Below is some data. Retype exactly the lines starting at the one with "3195.13 us |" and ending at the one with "- the fourth".

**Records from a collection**

☆ ☆ ☆ ☆ ☆ ☆ ☆

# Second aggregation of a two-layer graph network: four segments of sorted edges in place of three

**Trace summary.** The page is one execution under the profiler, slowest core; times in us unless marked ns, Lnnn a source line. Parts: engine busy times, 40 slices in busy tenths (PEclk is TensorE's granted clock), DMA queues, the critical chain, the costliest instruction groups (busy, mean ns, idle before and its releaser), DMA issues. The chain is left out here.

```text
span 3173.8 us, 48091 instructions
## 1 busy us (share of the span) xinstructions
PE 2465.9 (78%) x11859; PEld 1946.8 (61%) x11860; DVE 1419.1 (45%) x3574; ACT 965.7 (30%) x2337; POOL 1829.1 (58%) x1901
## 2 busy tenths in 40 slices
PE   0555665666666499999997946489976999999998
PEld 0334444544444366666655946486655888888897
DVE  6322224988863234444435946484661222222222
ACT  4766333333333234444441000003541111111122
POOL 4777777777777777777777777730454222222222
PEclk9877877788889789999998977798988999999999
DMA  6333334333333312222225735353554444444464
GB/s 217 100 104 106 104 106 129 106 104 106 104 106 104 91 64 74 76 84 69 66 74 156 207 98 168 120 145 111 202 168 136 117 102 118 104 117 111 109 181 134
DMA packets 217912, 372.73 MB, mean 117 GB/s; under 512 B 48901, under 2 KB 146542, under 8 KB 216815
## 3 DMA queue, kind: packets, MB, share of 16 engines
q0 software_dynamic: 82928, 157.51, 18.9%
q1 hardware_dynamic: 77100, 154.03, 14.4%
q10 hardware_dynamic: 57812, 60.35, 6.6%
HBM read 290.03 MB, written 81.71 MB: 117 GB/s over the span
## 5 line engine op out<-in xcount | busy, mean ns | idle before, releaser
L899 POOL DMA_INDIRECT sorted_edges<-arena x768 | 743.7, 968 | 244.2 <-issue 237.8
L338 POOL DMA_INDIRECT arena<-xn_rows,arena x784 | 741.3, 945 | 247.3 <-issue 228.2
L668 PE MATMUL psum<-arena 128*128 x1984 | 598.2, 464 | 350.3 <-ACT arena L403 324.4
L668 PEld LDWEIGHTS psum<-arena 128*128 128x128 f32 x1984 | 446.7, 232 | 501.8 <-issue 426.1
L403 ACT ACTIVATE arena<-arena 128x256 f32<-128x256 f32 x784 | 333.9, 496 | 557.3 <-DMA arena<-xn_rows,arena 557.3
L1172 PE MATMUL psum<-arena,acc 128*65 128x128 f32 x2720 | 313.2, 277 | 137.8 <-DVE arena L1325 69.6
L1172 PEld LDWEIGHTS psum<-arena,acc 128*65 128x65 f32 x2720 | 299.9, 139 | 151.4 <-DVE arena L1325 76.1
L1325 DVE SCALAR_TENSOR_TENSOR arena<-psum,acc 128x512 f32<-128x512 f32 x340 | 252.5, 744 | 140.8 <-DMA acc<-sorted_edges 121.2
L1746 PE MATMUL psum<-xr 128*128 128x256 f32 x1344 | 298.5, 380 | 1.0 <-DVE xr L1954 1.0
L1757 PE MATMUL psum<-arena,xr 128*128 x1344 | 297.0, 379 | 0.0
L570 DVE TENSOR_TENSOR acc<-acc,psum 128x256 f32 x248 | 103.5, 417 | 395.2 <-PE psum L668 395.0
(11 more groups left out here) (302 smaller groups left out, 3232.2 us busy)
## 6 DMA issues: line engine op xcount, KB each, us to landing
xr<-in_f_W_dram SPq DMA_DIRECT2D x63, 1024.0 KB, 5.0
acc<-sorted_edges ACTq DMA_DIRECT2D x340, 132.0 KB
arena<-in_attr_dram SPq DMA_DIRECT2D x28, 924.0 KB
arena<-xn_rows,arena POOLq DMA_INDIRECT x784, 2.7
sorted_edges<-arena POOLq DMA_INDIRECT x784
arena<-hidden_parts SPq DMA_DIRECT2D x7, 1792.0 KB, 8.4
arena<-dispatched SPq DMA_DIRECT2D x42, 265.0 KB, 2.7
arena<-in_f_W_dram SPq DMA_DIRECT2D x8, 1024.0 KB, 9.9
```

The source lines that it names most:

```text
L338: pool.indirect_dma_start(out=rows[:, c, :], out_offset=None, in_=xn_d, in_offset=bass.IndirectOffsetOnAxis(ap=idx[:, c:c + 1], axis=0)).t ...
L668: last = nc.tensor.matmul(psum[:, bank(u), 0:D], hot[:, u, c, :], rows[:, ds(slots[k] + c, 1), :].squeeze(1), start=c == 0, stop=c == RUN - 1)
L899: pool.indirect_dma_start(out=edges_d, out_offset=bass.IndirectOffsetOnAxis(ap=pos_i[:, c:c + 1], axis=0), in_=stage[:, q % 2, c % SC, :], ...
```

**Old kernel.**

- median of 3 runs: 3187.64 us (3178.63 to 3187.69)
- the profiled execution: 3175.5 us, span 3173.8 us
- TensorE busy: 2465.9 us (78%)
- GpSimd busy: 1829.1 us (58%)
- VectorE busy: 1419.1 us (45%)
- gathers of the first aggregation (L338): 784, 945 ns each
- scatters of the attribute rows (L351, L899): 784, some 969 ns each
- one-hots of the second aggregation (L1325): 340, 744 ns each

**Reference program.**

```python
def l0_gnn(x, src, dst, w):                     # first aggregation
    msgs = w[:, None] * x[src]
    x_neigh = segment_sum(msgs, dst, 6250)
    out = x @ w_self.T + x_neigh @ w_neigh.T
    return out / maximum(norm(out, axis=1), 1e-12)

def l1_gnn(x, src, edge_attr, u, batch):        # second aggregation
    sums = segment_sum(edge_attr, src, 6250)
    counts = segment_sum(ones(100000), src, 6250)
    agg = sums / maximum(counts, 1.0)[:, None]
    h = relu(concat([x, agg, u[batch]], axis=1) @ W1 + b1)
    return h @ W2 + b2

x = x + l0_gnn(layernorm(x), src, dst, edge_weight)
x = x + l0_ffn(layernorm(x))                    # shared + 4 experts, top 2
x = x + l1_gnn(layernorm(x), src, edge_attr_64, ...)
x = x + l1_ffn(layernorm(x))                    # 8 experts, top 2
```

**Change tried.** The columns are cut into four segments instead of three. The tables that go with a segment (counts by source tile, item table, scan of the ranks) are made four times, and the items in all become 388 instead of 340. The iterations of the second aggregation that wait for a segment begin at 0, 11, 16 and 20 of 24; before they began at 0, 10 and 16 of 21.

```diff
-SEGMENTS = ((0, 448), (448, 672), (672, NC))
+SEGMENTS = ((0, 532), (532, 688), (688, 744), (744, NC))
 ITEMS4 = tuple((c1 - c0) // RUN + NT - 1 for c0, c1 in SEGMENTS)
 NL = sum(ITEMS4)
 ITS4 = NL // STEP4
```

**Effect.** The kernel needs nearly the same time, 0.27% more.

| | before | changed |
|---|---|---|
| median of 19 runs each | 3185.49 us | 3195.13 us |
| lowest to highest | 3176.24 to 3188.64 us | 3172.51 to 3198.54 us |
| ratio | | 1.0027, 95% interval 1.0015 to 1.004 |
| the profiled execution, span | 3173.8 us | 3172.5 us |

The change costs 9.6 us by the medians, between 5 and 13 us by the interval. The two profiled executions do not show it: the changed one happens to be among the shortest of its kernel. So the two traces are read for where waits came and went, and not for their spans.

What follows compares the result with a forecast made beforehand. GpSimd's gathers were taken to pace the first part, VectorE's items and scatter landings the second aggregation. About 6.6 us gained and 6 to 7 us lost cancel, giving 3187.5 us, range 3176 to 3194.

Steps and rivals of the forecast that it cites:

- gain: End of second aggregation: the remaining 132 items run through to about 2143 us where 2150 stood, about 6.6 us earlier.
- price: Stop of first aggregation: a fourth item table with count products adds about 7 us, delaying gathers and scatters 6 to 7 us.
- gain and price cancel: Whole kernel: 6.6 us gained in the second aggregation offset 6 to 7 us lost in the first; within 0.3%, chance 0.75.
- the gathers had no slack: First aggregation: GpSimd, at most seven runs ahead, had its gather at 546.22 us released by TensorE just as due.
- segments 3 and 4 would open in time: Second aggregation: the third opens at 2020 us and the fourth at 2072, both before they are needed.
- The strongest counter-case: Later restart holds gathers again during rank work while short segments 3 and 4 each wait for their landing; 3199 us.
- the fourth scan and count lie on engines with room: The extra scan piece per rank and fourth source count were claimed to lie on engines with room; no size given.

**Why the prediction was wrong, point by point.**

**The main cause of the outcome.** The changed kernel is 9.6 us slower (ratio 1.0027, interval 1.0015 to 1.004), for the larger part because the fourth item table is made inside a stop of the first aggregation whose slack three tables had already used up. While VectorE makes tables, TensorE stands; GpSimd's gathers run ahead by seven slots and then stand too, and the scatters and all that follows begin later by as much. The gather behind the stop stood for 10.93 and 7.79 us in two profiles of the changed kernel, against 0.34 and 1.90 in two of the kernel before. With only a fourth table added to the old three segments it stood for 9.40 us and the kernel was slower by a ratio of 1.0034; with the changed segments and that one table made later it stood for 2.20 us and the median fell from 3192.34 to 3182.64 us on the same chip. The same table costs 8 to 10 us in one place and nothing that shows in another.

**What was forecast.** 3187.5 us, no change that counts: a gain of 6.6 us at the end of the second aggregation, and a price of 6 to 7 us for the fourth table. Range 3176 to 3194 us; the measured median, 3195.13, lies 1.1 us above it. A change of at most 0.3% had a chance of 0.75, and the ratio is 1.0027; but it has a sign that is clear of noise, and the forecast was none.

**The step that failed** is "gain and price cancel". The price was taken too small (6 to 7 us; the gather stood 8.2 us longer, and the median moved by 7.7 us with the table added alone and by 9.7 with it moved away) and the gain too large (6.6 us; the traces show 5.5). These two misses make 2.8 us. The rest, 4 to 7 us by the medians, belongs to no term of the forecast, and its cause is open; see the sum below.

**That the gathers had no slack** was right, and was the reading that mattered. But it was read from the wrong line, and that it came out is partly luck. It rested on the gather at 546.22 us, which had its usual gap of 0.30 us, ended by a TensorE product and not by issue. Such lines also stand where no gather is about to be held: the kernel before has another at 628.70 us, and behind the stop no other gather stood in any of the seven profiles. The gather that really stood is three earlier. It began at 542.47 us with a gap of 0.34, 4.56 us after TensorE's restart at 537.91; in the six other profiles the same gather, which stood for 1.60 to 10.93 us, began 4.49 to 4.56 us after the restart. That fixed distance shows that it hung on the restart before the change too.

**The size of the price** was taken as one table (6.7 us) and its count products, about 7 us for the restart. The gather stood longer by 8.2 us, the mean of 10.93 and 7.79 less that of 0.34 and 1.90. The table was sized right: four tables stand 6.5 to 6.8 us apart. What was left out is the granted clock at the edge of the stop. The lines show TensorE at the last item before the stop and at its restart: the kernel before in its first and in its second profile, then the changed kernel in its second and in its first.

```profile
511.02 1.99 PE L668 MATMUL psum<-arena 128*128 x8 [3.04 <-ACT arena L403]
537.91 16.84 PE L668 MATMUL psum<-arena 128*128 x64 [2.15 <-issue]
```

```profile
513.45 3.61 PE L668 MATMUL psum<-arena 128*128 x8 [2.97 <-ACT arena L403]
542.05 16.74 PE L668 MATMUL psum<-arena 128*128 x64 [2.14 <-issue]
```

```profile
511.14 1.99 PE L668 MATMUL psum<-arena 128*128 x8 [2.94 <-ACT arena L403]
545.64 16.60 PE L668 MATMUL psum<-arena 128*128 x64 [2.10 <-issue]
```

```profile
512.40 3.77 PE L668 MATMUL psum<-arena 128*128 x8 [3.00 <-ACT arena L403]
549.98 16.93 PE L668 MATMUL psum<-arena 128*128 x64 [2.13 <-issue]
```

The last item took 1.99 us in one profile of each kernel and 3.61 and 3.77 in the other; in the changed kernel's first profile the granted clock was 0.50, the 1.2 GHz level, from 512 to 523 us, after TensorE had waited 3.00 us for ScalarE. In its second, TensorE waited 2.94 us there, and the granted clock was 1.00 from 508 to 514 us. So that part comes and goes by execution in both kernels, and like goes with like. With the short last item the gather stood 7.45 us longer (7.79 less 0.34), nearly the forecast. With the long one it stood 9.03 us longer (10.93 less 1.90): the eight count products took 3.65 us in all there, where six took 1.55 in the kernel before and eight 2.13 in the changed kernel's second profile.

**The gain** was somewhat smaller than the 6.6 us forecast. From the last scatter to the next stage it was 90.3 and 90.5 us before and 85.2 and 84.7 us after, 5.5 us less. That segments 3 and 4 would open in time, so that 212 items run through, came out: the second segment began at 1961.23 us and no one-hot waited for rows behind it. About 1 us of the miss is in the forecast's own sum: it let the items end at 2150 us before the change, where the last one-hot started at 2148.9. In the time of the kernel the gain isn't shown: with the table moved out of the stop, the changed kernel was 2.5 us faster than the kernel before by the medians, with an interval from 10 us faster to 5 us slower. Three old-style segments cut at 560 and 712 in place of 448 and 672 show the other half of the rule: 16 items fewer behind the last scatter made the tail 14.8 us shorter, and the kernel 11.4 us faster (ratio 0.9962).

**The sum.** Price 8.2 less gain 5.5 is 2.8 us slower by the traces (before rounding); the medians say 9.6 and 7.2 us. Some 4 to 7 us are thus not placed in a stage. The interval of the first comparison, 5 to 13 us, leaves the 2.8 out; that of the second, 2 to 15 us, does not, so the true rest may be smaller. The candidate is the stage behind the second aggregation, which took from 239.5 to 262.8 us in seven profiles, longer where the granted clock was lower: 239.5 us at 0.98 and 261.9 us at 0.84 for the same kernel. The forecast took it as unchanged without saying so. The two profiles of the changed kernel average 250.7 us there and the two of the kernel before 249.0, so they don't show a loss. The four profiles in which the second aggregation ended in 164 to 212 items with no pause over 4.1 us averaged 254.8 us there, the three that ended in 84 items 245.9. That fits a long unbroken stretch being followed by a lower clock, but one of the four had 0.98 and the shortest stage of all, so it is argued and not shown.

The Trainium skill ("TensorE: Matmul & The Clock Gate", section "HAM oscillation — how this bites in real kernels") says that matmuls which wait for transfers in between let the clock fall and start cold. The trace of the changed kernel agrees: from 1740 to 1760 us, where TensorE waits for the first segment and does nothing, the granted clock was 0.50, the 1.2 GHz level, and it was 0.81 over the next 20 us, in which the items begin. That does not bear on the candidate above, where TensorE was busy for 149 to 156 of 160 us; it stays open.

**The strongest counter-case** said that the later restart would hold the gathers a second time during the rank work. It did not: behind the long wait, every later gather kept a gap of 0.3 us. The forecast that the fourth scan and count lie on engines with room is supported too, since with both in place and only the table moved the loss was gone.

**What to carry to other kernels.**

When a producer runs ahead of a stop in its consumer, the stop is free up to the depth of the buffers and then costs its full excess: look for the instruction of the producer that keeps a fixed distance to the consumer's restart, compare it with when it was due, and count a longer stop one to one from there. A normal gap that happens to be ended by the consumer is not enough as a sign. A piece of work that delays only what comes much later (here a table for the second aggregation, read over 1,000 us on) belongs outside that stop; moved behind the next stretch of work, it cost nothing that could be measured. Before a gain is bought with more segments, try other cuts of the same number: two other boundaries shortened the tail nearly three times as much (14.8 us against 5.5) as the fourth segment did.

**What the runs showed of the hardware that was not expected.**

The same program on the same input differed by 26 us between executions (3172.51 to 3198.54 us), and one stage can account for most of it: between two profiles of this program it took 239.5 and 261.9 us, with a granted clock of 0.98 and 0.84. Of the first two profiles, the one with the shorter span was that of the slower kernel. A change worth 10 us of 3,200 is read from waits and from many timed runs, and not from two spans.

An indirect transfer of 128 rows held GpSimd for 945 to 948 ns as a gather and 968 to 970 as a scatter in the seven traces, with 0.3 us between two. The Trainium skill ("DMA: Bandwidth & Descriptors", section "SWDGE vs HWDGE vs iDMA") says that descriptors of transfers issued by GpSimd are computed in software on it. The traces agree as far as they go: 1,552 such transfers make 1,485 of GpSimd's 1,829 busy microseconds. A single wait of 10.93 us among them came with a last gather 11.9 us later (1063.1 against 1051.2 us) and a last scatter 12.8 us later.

☆ ☆ ☆ ☆ ☆ ☆ ☆

**Exercise result**
| median of 19 runs each | 3185.49 us | 3195.13 us |
| lowest to highest | 3176.24 to 3188.64 us | 3172.51 to 3198.54 us |
| ratio | | 1.0027, 95% interval 1.0015 to 1.004 |
| the profiled execution, span | 3173.8 us | 3172.5 us |

The change costs 9.6 us by the medians, between 5 and 13 us by the interval. The two profiled executions do not show it: the changed one happens to be among the shortest of its kernel. So the two traces are read for where waits came and went, and not for their spans.

What follows compares the result with a forecast made beforehand. GpSimd's gathers were taken to pace the first part, VectorE's items and scatter landings the second aggregation. About 6.6 us gained and 6 to 7 us lost cancel, giving 3187.5 us, range 3176 to 3194.

Steps and rivals of the forecast that it cites:

- gain: End of second aggregation: the remaining 132 items run through to about 2143 us where 2150 stood, about 6.6 us earlier.
- price: Stop of first aggregation: a fourth item table with count products adds about 7 us, delaying gathers and scatters 6 to 7 us.
- gain and price cancel: Whole kernel: 6.6 us gained in the second aggregation offset 6 to 7 us lost in the first; within 0.3%, chance 0.75.
- the gathers had no slack: First aggregation: GpSimd, at most seven runs ahead, had its gather at 546.22 us released by TensorE just as due.
- segments 3 and 4 would open in time: Second aggregation: the third opens at 2020 us and the fourth at 2072, both before they are needed.
- The strongest counter-case: Later restart holds gathers again during rank work while short segments 3 and 4 each wait for their landing; 3199 us.
- the fourth scan and count lie on engines with room: The extra scan piece per rank and fourth source count were claimed to lie on engines with room; no size given.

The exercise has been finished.